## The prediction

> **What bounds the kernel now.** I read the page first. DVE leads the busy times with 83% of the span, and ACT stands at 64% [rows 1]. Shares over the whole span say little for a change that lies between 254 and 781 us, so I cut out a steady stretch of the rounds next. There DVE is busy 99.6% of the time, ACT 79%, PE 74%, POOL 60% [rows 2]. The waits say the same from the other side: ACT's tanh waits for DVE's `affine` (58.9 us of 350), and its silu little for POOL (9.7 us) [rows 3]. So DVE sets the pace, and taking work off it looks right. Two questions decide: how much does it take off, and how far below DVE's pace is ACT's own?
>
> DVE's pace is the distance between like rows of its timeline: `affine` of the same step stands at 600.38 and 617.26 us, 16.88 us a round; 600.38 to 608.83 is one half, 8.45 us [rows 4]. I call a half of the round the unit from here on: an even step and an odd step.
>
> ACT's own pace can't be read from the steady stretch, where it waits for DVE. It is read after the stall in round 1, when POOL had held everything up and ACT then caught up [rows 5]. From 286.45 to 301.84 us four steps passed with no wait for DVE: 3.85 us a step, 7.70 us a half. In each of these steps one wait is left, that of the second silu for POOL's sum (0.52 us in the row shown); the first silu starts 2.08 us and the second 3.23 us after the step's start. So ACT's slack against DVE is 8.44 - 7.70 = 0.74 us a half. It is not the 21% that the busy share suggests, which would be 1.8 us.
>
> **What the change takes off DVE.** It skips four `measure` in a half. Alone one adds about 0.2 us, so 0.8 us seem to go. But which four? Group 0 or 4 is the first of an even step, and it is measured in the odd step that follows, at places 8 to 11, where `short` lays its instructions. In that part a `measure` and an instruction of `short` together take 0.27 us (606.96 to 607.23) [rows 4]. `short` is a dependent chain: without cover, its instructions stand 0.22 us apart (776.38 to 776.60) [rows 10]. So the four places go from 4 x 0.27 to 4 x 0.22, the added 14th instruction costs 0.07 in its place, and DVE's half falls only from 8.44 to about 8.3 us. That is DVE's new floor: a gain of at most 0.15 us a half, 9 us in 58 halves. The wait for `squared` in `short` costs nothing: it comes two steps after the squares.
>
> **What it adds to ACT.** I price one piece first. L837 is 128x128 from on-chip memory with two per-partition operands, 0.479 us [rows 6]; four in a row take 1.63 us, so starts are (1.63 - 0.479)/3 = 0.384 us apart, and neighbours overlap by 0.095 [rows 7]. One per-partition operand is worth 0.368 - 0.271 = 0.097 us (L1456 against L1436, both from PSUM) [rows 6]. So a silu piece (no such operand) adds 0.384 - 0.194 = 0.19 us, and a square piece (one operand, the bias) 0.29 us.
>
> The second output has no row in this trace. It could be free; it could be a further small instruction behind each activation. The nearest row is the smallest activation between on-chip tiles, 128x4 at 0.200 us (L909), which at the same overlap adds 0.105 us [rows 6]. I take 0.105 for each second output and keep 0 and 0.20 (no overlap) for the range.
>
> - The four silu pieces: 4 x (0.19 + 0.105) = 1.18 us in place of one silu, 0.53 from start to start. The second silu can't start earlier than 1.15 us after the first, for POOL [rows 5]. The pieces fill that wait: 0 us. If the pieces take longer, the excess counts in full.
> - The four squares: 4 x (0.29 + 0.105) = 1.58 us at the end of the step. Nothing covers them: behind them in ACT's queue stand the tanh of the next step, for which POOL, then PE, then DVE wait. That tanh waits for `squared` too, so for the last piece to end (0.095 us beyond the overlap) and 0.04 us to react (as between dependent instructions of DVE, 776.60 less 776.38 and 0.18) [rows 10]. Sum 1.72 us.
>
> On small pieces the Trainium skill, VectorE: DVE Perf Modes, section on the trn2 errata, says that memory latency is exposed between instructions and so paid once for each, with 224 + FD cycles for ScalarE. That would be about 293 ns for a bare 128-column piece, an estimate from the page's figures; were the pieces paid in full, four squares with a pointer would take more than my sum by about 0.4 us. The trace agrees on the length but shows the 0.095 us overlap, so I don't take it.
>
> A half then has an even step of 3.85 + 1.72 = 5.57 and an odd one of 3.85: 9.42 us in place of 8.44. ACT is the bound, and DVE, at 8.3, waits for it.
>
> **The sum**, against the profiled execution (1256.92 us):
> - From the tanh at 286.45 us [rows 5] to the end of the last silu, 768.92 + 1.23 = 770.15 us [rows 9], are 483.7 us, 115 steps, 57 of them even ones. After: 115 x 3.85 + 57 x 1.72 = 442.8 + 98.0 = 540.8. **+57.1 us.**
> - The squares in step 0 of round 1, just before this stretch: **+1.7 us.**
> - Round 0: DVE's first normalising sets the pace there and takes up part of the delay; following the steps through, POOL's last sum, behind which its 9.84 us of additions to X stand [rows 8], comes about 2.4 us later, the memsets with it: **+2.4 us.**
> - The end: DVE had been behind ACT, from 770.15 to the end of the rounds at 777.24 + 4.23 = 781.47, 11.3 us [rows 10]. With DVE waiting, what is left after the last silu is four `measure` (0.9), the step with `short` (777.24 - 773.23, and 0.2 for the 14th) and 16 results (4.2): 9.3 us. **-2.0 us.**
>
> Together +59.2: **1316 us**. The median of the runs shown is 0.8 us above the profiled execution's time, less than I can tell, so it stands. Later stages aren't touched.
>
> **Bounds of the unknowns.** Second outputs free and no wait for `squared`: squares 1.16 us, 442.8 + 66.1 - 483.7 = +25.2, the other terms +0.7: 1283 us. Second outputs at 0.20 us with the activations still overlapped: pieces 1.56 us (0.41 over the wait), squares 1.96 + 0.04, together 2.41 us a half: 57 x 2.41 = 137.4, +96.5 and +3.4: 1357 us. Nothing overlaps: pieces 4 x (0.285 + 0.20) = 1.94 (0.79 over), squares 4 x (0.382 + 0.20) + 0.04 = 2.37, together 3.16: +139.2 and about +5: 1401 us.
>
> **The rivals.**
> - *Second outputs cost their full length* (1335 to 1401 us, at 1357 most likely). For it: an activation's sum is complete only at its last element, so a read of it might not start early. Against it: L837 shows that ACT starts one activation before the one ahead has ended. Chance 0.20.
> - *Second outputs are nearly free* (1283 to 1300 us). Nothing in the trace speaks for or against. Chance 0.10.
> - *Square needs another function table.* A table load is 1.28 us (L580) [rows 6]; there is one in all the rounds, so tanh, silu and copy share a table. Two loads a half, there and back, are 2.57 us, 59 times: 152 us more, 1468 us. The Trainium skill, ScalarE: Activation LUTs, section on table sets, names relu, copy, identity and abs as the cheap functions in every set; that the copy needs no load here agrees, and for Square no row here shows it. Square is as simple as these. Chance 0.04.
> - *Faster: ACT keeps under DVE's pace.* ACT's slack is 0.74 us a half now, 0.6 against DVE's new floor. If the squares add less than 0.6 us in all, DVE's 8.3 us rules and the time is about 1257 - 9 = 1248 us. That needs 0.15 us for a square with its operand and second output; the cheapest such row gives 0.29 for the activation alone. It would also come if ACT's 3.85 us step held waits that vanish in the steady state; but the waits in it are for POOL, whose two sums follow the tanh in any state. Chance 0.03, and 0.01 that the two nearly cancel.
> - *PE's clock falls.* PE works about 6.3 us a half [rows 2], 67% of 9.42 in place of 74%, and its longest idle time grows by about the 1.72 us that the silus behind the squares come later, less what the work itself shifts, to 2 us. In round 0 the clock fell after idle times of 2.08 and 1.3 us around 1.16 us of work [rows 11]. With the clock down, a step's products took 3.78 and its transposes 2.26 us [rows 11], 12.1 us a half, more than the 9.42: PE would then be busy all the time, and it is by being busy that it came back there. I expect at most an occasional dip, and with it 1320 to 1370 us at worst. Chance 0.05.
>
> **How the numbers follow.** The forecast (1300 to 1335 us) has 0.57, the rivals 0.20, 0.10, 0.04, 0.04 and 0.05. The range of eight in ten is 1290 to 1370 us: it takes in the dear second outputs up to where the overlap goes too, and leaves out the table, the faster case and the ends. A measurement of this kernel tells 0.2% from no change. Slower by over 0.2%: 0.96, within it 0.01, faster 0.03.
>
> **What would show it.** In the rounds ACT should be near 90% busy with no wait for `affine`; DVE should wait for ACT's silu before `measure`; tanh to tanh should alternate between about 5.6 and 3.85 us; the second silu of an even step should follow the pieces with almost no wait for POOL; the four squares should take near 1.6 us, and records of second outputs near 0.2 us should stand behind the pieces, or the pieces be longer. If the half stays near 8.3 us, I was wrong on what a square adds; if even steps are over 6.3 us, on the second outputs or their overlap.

------------------------------------

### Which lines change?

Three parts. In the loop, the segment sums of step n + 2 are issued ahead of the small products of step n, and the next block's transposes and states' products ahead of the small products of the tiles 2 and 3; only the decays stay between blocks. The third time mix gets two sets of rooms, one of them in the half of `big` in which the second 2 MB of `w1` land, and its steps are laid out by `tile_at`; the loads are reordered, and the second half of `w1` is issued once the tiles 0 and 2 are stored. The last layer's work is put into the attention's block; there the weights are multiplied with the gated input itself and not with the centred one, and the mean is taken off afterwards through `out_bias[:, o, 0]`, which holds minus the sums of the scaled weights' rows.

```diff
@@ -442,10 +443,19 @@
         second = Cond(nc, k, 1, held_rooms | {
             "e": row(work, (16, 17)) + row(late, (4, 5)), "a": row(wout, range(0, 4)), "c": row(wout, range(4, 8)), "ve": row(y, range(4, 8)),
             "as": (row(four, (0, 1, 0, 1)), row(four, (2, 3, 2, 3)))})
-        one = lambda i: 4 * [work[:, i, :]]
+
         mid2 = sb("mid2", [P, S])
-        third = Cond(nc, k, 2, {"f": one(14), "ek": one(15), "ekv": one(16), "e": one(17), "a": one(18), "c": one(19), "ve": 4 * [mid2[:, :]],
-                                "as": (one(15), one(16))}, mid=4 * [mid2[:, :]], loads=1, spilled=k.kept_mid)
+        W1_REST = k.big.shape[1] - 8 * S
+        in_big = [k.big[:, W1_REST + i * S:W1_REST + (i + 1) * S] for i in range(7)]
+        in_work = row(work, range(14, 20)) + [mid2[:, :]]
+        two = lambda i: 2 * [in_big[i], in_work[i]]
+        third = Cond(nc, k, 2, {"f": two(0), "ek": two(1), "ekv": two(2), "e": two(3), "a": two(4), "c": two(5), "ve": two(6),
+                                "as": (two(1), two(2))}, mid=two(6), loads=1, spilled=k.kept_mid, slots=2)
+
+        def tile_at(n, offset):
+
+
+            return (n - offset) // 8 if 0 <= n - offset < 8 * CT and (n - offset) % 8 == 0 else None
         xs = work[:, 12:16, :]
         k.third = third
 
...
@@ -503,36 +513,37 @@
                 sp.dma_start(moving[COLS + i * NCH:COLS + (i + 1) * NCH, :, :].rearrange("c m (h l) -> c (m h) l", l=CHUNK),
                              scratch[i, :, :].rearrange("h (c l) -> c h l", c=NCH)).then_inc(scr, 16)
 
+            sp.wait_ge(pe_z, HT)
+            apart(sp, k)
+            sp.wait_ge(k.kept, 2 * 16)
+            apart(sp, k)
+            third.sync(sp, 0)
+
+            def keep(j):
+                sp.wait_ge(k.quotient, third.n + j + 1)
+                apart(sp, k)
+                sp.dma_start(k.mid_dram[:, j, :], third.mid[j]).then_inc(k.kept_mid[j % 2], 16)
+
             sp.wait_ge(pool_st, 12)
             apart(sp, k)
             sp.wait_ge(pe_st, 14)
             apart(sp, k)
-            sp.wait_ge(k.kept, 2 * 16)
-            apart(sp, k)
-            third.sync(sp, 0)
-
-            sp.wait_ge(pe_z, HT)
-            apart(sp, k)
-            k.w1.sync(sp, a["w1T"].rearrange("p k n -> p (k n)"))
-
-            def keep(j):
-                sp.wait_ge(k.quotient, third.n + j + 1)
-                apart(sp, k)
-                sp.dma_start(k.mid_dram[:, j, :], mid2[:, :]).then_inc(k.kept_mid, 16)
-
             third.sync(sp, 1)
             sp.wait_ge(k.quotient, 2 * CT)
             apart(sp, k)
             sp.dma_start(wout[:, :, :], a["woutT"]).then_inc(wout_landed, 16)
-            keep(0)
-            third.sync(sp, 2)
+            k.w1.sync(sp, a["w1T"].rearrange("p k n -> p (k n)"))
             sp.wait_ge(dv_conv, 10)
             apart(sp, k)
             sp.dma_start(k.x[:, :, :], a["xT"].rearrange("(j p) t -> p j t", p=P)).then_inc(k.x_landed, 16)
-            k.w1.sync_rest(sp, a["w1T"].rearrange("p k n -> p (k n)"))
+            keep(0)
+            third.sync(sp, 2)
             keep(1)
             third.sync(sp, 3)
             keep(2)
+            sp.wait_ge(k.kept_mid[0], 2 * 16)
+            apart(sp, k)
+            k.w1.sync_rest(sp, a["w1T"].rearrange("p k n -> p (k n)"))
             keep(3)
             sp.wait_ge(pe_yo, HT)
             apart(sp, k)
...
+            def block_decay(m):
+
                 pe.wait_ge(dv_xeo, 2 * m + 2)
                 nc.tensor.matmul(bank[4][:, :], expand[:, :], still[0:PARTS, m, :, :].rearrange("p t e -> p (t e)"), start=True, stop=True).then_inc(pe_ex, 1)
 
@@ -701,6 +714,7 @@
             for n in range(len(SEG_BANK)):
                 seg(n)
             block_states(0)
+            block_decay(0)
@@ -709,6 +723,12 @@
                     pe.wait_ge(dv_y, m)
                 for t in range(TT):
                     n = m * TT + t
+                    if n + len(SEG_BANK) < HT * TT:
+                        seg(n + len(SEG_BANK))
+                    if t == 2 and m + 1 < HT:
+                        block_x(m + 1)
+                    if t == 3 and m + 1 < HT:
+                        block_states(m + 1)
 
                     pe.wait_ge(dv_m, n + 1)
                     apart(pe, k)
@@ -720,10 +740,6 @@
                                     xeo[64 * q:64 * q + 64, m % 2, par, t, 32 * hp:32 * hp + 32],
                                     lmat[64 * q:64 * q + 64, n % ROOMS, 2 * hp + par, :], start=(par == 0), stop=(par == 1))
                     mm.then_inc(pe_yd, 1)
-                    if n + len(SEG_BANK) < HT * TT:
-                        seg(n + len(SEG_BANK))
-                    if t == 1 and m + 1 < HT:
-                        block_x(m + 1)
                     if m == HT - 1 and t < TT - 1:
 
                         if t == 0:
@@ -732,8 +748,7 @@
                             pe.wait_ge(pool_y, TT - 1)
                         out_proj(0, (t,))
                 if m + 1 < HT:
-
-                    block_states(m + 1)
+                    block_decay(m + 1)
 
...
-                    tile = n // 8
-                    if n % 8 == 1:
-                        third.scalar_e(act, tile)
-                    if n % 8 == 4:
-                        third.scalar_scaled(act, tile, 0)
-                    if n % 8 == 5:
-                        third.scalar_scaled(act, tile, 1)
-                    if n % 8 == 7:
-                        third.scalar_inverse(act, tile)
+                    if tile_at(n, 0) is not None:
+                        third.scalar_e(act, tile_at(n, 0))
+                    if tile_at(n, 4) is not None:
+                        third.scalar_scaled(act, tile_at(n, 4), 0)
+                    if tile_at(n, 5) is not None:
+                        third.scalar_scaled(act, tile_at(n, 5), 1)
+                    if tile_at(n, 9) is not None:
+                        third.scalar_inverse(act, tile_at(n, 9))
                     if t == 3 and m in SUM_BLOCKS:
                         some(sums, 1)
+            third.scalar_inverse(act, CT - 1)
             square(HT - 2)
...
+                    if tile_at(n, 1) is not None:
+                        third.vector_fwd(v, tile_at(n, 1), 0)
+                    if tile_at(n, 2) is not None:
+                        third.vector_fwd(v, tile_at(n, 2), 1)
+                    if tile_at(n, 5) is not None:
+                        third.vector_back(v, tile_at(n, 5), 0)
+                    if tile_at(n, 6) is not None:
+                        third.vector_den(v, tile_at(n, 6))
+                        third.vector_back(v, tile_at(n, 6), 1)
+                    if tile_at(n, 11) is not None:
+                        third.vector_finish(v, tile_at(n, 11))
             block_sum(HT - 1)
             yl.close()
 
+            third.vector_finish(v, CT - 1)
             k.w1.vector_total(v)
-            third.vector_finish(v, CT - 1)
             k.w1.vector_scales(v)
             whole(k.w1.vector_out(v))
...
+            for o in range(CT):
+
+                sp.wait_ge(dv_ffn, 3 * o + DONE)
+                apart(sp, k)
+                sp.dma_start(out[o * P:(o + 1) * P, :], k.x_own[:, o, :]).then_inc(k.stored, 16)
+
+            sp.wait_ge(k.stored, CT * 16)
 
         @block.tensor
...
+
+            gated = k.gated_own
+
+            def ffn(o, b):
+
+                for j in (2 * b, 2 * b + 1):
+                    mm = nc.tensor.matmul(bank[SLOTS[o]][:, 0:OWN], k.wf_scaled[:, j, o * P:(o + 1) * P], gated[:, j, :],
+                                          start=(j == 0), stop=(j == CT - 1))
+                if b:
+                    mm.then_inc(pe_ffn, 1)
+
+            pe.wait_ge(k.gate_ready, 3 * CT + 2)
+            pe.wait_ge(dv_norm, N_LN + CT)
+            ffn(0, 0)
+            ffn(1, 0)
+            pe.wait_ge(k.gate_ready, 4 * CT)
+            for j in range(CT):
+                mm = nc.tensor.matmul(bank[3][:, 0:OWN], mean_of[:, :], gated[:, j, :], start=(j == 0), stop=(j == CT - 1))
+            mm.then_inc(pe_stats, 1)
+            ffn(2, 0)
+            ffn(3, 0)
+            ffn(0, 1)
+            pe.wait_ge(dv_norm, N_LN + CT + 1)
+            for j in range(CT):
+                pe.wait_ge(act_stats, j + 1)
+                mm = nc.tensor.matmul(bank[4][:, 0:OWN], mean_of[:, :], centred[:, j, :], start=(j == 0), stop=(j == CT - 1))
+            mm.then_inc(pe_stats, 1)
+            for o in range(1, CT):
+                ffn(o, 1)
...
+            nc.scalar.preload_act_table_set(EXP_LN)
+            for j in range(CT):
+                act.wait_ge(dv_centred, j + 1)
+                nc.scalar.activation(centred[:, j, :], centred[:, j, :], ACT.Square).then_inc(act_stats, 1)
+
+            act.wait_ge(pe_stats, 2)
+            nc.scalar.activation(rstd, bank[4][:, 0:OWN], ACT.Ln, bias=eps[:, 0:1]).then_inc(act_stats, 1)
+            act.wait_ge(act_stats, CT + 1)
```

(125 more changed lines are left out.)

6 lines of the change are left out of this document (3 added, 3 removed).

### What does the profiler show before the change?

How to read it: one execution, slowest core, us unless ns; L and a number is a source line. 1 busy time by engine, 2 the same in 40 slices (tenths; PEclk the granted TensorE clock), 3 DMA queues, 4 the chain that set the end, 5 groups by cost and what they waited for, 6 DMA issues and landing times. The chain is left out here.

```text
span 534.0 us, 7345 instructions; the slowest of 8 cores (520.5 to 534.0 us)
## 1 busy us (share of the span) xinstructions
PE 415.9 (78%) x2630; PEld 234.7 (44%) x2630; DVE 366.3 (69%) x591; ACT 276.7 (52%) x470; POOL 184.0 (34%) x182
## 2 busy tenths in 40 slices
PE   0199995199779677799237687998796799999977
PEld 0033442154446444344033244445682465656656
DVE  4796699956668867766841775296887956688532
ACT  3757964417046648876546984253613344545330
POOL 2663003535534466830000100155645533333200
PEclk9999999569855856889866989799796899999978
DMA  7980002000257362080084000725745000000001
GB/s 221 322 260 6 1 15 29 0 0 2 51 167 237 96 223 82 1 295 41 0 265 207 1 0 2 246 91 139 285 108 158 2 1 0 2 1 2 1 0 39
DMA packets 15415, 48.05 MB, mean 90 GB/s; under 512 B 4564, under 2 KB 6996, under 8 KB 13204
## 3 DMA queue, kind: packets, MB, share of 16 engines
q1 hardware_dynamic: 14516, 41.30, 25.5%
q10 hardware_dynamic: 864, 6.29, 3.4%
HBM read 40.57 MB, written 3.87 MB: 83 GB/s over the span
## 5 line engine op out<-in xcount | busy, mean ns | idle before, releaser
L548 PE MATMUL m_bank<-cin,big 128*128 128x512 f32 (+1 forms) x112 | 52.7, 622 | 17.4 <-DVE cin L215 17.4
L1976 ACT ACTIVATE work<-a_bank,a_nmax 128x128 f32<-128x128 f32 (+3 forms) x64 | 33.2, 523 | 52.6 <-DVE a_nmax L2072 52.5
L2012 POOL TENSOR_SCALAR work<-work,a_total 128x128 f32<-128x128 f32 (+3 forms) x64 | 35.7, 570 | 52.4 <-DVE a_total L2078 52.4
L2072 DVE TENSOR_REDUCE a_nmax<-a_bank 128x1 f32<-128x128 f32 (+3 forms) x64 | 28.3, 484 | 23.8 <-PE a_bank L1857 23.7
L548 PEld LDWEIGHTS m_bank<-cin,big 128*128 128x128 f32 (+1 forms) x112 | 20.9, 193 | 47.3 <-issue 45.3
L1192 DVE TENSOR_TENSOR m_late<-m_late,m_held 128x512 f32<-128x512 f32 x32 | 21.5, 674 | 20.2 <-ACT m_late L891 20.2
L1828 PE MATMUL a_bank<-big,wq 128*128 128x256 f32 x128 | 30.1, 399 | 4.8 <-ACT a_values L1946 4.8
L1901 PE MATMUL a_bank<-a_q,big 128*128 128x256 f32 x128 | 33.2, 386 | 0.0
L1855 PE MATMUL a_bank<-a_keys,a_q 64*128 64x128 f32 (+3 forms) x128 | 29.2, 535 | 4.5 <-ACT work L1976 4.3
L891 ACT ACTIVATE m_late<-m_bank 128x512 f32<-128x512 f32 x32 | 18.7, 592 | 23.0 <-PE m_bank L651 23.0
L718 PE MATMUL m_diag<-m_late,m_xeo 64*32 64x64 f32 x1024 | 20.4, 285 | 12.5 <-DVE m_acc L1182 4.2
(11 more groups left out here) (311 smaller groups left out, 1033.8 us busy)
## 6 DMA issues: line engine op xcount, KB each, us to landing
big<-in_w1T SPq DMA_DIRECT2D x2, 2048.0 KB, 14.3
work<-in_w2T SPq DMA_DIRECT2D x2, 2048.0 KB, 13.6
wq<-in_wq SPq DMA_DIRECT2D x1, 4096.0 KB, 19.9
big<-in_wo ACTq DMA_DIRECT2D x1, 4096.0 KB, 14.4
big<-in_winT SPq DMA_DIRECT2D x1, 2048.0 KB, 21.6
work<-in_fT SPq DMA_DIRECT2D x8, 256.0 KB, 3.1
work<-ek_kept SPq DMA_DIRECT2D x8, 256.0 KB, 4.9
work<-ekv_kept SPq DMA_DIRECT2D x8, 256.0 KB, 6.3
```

------------------------------------

### [What you need to do]
Take every line in the preceding listing that contains "issues" and copy it.

### [Final answer]
How to read it: one execution, slowest core, us unless ns; L and a number is a source line. 1 busy time by engine, 2 the same in 40 slices (tenths; PEclk the granted TensorE clock), 3 DMA queues, 4 the chain that set the end, 5 groups by cost and what they waited for, 6 DMA issues and landing times. The chain is left out here.
## 6 DMA issues: line engine op xcount, KB each, us to landing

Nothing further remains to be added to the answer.